*** Opening of Data ***

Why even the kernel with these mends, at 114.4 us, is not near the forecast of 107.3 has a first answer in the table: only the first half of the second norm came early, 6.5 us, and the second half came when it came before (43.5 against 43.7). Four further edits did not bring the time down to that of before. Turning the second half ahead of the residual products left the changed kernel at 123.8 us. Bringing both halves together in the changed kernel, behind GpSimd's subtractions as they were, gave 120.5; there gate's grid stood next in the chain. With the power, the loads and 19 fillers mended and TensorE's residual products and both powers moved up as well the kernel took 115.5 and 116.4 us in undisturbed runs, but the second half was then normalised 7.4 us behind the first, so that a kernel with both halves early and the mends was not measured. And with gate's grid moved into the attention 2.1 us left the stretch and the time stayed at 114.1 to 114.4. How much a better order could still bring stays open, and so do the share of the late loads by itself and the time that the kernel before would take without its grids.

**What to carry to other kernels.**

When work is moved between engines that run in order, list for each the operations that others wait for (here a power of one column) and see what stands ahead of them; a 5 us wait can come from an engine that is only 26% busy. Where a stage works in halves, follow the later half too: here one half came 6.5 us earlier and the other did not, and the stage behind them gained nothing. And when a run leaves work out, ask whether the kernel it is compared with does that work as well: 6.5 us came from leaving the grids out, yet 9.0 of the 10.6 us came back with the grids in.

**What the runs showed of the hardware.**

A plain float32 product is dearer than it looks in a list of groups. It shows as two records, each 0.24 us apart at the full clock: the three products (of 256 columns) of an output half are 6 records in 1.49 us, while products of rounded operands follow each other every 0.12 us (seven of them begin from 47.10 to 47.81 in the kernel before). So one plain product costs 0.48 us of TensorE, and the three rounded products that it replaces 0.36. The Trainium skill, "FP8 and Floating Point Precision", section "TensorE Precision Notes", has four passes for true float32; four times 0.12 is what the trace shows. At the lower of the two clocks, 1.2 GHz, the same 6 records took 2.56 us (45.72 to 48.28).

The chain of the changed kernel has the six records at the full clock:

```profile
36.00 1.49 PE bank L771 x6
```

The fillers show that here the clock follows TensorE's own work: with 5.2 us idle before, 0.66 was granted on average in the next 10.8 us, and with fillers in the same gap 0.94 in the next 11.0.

*** Close of Data ***

__Task prompt__.
Exactly as written above, copy every line.

__Response area__.
Why even the kernel with these mends, at 114.4 us, is not near the forecast of 107.3 has a first answer in the table: only the first half of the second norm came early, 6.5 us, and the second half came when it came before (43.5 against 43.7). Four further edits did not bring the time down to that of before. Turning the second half ahead of the residual products left the changed kernel at 123.8 us. Bringing both halves together in the changed kernel, behind GpSimd's subtractions as they were, gave 120.5; there gate's grid stood next in the chain. With the power, the loads and 19 fillers mended and TensorE's residual products and both powers moved up as well the kernel took 115.5 and 116.4 us in undisturbed runs, but the second half was then normalised 7.4 us behind the first, so that a kernel with both halves early and the mends was not measured. And with gate's grid moved into the attention 2.1 us left the stretch and the time stayed at 114.1 to 114.4. How much a better order could still bring stays open, and so do the share of the late loads by itself and the time that the kernel before would take without its grids.

**What to carry to other kernels.**

When work is moved between engines that run in order, list for each the operations that others wait for (here a power of one column) and see what stands ahead of them; a 5 us wait can come from an engine that is only 26% busy. Where a stage works in halves, follow the later half too: here one half came 6.5 us earlier and the other did not, and the stage behind them gained nothing. And when a run leaves work out, ask whether the kernel it is compared with does that work as well: 6.5 us came from leaving the grids out, yet 9.0 of the 10.6 us came back with the grids in.

**What the runs showed of the hardware.**

A plain float32 product is dearer than it looks in a list of groups. It shows as two records, each 0.24 us apart at the full clock: the three products (of 256 columns) of an output half are 6 records in 1.49 us, while products of rounded operands follow each other every 0.12 us (seven of them begin from 47.10 to 47.81 in the kernel before). So one plain product costs 0.48 us of TensorE, and the three rounded products that it replaces 0.36. The Trainium skill, "FP8 and Floating Point Precision", section "TensorE Precision Notes", has four passes for true float32; four times 0.12 is what the trace shows. At the lower of the two clocks, 1.2 GHz, the same 6 records took 2.56 us (45.72 to 48.28).

The chain of the changed kernel has the six records at the full clock:

```profile
36.00 1.49 PE bank L771 x6
```

The fillers show that here the clock follows TensorE's own work: with 5.2 us idle before, 0.66 was granted on average in the next 10.8 us, and with fillers in the same gap 0.94 in the next 11.0.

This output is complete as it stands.